Input data below:
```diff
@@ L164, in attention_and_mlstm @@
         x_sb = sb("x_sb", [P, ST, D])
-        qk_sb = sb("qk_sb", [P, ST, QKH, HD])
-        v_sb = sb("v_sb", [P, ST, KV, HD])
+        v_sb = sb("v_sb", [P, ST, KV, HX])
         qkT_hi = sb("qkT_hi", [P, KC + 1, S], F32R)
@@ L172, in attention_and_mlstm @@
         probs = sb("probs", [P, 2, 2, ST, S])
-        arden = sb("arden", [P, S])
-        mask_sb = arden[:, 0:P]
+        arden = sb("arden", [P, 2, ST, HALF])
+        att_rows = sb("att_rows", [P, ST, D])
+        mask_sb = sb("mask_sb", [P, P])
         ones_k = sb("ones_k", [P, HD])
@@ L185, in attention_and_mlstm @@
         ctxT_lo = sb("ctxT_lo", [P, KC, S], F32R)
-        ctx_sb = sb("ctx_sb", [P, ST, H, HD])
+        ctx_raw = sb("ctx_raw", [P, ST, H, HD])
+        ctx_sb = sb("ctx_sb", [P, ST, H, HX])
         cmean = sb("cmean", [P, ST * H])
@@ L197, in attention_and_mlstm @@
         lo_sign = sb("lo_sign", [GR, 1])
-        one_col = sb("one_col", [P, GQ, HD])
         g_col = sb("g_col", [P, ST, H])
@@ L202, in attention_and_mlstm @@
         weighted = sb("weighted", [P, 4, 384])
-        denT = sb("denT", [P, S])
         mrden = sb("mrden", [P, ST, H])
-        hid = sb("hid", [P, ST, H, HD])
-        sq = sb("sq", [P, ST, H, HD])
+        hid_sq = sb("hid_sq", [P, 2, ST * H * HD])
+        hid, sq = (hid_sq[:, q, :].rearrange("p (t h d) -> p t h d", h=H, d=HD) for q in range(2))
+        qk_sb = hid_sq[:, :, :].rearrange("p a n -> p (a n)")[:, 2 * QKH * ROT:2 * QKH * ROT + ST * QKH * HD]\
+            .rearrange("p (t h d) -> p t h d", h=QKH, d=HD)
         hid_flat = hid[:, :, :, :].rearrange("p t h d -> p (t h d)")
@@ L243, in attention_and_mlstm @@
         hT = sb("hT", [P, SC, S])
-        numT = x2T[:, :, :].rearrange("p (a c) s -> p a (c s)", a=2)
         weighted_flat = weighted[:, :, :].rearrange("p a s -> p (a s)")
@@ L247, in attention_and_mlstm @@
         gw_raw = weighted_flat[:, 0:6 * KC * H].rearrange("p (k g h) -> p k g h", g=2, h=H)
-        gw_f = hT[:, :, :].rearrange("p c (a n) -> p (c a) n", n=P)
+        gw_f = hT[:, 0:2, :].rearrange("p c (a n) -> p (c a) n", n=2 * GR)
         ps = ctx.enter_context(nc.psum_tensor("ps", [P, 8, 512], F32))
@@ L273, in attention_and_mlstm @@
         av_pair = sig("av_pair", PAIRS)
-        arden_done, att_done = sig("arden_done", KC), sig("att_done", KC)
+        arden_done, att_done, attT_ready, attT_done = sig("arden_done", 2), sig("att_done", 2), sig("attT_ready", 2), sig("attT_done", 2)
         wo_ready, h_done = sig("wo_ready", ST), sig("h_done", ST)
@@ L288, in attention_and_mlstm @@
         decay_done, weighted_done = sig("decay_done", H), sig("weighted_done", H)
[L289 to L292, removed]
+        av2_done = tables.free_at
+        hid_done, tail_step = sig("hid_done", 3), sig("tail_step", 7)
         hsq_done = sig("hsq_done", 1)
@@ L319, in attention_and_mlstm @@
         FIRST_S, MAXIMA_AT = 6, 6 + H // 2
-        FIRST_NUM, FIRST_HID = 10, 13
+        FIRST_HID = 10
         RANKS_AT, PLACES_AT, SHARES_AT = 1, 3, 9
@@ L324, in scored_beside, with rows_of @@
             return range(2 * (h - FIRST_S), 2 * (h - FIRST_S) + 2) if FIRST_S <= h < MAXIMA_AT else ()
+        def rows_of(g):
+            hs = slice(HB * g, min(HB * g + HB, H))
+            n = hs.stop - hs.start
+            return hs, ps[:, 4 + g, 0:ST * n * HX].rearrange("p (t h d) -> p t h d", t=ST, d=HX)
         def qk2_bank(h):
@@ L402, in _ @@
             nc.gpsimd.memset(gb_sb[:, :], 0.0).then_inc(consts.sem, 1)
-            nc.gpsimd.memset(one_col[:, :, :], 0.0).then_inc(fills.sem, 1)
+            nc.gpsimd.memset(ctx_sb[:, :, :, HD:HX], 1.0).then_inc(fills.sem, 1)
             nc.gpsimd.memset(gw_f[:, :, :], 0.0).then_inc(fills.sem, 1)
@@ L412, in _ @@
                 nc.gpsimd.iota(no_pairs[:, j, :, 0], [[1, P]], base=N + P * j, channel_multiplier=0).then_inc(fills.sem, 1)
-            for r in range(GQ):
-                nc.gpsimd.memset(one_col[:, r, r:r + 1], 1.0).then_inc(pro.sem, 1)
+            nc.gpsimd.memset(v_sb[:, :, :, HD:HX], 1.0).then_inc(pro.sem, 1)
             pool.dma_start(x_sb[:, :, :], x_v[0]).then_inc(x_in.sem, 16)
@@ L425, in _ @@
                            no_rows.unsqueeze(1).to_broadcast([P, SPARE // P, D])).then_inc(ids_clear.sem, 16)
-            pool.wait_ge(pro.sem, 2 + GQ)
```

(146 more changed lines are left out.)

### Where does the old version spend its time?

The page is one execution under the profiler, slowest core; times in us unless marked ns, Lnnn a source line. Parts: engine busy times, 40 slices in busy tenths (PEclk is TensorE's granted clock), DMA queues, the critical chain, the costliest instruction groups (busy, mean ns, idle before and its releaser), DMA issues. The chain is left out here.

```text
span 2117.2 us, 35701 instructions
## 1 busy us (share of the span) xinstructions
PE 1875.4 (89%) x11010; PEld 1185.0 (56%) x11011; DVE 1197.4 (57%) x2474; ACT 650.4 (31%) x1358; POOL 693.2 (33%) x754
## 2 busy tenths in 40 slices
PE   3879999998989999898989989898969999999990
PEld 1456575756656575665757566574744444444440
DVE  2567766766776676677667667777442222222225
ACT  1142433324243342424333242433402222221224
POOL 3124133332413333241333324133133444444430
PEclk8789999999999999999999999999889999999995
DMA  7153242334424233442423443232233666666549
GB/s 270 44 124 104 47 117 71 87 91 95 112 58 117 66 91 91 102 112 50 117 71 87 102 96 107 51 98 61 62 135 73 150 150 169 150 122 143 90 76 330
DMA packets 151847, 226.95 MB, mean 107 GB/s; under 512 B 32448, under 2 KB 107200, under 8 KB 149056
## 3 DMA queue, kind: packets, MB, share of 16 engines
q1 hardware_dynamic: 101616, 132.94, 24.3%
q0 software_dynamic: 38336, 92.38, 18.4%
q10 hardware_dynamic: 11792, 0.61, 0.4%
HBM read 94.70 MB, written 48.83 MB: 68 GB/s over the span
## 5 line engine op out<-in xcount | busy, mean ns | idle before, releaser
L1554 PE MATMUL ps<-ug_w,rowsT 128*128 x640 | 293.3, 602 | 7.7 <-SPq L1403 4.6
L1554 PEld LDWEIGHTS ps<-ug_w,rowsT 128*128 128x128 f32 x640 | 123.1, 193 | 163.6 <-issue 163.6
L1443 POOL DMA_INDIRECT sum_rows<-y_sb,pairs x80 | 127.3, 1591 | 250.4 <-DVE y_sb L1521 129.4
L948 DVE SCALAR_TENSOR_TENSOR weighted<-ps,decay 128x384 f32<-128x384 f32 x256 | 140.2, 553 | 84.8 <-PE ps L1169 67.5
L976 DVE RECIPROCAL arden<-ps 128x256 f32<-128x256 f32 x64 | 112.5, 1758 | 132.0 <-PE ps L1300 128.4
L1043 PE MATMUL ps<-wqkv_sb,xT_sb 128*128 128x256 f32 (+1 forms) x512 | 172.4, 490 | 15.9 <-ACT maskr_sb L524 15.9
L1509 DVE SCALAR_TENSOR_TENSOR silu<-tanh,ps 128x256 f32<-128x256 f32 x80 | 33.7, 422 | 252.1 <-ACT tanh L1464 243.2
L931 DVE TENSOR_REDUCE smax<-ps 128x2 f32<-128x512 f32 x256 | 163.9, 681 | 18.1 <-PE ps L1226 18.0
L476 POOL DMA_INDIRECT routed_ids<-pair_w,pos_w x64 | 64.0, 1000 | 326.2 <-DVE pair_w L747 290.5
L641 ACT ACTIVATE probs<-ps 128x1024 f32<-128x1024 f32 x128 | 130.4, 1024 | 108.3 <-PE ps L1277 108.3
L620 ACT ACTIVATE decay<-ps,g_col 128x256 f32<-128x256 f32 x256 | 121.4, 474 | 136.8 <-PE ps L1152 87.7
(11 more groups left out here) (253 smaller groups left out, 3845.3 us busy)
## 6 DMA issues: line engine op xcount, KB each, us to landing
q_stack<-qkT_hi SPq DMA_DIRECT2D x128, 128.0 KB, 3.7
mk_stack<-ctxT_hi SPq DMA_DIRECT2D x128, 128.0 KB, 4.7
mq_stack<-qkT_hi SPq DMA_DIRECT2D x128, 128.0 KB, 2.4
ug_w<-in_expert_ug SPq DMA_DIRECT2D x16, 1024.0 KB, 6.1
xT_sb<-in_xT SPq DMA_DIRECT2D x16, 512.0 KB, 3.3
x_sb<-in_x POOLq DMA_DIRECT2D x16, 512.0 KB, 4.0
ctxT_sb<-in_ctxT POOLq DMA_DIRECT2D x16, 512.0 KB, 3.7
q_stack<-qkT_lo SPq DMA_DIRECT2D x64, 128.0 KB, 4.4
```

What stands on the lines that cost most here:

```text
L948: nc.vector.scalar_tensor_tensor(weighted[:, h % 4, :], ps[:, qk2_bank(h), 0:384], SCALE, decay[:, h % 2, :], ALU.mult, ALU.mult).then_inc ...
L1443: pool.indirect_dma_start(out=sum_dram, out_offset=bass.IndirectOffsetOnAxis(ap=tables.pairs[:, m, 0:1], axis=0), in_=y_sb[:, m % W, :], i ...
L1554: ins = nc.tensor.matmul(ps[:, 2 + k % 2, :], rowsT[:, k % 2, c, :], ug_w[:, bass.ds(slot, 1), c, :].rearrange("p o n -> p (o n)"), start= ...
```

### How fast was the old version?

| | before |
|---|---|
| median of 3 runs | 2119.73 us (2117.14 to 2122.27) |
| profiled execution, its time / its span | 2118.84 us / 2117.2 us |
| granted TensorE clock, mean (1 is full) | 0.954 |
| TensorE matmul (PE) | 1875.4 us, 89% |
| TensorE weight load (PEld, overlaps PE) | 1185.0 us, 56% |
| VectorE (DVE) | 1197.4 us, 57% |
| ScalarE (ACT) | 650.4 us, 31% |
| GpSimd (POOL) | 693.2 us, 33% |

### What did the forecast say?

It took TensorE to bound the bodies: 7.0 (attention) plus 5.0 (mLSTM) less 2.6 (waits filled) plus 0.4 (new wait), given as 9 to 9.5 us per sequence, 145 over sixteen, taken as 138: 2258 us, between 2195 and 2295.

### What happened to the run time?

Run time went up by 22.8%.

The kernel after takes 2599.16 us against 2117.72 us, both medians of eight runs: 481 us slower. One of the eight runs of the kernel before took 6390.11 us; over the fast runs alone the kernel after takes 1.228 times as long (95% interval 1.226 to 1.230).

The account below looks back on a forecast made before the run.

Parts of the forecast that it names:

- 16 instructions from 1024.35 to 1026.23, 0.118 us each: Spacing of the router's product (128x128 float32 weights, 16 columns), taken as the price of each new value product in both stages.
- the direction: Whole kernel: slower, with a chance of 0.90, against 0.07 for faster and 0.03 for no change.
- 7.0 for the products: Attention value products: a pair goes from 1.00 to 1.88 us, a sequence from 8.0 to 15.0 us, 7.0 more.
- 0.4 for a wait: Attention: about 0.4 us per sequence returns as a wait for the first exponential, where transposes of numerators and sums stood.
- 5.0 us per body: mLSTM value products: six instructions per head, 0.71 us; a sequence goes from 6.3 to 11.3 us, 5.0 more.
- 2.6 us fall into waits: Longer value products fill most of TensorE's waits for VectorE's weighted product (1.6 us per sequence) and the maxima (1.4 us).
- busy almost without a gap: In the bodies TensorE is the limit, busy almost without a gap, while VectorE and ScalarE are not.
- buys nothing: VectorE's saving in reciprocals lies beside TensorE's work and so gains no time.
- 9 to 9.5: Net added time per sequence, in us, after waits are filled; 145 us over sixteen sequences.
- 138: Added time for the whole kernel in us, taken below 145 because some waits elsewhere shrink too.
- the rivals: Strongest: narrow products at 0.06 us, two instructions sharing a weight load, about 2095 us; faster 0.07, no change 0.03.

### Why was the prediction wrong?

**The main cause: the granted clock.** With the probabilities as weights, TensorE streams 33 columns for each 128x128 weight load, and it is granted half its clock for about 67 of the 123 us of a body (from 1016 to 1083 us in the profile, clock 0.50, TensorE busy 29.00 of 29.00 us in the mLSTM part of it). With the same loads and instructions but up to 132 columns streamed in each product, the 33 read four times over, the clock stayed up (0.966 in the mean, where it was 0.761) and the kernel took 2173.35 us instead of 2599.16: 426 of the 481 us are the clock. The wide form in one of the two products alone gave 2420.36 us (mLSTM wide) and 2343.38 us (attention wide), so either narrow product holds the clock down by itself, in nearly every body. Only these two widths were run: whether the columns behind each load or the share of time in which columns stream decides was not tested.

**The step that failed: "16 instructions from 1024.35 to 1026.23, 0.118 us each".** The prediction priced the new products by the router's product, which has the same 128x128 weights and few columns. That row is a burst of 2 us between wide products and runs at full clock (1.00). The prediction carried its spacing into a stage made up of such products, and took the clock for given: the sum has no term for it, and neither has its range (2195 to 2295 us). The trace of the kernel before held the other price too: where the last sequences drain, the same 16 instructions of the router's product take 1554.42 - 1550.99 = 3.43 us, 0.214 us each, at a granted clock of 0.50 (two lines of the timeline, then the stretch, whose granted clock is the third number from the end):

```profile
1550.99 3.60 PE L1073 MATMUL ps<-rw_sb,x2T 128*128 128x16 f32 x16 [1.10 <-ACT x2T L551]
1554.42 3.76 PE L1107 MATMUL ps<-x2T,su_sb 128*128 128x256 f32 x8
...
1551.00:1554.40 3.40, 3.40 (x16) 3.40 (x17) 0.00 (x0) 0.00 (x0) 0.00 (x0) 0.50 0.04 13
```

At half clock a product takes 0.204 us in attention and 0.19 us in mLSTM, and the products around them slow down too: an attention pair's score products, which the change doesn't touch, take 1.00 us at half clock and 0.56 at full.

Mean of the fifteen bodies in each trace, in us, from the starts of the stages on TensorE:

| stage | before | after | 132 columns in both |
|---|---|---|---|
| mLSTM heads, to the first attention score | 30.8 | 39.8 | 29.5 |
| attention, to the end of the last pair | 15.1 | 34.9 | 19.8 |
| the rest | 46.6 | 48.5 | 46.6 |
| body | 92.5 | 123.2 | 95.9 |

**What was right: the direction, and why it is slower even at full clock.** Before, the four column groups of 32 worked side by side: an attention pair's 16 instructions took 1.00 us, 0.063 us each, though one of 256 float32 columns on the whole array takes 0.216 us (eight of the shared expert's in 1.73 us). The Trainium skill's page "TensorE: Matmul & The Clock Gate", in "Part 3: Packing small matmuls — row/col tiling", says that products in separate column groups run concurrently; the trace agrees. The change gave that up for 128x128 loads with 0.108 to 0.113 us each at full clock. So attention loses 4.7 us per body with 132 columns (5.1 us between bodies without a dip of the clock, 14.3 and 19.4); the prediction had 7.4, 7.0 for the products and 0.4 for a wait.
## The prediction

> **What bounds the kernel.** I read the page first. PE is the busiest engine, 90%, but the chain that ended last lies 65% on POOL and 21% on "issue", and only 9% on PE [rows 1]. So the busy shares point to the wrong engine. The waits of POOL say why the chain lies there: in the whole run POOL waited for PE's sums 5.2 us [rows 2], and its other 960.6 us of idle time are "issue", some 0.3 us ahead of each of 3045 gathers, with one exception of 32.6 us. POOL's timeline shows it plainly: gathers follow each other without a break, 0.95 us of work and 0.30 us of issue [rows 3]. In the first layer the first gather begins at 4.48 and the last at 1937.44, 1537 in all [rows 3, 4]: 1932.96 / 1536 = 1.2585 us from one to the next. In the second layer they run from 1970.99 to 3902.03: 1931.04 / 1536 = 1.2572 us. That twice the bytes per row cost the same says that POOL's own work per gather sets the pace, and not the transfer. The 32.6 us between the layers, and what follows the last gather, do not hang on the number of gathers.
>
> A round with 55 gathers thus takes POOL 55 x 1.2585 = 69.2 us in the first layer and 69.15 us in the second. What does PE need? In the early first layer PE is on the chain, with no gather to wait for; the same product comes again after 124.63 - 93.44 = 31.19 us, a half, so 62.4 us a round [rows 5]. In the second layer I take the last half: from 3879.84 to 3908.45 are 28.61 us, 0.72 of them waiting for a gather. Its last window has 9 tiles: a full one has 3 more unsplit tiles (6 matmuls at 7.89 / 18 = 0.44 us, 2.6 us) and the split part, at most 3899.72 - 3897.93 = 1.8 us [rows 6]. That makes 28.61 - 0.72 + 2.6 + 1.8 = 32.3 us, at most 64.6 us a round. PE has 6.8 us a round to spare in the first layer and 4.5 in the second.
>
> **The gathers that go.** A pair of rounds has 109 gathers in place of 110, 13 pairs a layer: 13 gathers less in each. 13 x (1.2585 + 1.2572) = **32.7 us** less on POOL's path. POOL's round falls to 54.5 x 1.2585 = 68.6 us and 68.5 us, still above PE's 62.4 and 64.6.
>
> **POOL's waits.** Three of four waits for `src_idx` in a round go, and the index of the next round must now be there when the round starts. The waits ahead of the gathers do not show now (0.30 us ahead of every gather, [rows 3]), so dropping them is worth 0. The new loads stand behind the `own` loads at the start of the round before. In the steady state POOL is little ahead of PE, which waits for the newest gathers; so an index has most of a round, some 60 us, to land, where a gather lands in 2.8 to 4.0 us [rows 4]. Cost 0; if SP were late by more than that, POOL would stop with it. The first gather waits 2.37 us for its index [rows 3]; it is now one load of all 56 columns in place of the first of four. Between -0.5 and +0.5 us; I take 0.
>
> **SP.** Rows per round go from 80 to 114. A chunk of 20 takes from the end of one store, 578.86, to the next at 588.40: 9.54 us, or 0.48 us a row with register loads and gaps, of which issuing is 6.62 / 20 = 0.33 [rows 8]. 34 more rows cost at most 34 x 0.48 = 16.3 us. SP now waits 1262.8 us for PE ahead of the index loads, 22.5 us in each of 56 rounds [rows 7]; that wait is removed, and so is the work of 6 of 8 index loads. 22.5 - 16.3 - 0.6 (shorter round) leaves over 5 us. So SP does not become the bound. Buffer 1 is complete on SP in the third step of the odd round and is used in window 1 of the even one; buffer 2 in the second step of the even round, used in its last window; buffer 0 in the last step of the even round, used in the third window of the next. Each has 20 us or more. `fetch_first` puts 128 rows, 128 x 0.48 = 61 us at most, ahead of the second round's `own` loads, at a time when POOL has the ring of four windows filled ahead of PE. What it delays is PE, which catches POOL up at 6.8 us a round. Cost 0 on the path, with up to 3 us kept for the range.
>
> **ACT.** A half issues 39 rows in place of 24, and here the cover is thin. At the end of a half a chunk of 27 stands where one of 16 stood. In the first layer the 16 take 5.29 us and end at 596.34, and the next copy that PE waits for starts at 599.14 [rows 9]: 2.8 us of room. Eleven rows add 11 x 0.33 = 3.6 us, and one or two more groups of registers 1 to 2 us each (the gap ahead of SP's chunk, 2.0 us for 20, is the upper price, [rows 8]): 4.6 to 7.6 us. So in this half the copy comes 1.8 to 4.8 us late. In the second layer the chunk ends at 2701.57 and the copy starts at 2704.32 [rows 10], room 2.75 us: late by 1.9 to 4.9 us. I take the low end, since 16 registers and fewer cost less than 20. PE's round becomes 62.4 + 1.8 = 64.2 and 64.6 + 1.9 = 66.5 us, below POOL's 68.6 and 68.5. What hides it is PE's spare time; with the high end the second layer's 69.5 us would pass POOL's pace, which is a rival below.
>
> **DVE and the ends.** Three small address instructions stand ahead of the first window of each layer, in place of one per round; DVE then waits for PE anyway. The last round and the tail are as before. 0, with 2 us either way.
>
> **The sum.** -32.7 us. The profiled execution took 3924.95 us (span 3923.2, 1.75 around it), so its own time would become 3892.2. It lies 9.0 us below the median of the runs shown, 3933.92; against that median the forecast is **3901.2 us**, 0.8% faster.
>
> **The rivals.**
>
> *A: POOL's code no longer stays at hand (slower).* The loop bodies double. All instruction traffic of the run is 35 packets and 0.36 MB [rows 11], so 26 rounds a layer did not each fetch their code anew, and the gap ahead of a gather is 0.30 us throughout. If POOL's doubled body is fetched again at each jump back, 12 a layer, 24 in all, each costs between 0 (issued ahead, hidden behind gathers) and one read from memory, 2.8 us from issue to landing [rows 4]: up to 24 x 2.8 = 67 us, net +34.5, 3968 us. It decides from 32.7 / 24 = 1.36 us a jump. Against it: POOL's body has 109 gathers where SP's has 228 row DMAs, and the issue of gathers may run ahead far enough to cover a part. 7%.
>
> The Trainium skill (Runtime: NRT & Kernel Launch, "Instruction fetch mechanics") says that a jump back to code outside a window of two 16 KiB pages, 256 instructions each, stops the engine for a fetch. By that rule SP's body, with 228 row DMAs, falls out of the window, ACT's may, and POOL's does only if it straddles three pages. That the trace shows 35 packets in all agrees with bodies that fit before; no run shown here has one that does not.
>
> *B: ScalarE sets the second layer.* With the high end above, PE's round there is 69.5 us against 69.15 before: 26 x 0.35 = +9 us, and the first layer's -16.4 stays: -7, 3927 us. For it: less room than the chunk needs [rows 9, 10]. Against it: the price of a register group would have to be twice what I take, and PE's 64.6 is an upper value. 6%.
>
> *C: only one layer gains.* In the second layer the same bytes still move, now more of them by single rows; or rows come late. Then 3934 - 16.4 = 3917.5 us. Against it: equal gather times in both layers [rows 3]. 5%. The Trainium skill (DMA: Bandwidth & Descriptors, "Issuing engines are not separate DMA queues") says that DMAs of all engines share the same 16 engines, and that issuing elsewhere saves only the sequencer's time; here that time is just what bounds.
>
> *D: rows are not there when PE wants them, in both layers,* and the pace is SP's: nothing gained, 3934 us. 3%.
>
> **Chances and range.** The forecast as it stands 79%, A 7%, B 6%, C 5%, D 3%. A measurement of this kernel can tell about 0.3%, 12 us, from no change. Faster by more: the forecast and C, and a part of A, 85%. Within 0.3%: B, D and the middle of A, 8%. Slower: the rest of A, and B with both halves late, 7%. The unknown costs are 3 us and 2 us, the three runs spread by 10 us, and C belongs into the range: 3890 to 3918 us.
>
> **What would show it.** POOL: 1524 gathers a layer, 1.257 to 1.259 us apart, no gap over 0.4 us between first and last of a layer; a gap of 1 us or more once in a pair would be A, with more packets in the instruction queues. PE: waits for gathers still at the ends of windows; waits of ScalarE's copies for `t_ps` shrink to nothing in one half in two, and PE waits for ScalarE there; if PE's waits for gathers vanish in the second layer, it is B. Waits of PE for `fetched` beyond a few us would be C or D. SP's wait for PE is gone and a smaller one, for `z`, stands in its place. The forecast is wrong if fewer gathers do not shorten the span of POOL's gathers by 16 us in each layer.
End of Input data.
* Aim of the exercise *
Your answer must consist solely of the lines above between the line holding "Parts of the" and the line holding "- 2.6 us fall", inclusive, copied exactly.

* Problem solution *
Parts of the forecast that it names:

- 16 instructions from 1024.35 to 1026.23, 0.118 us each: Spacing of the router's product (128x128 float32 weights, 16 columns), taken as the price of each new value product in both stages.
- the direction: Whole kernel: slower, with a chance of 0.90, against 0.07 for faster and 0.03 for no change.
- 7.0 for the products: Attention value products: a pair goes from 1.00 to 1.88 us, a sequence from 8.0 to 15.0 us, 7.0 more.
- 0.4 for a wait: Attention: about 0.4 us per sequence returns as a wait for the first exponential, where transposes of numerators and sums stood.
- 5.0 us per body: mLSTM value products: six instructions per head, 0.71 us; a sequence goes from 6.3 to 11.3 us, 5.0 more.
- 2.6 us fall into waits: Longer value products fill most of TensorE's waits for VectorE's weighted product (1.6 us per sequence) and the maxima (1.4 us).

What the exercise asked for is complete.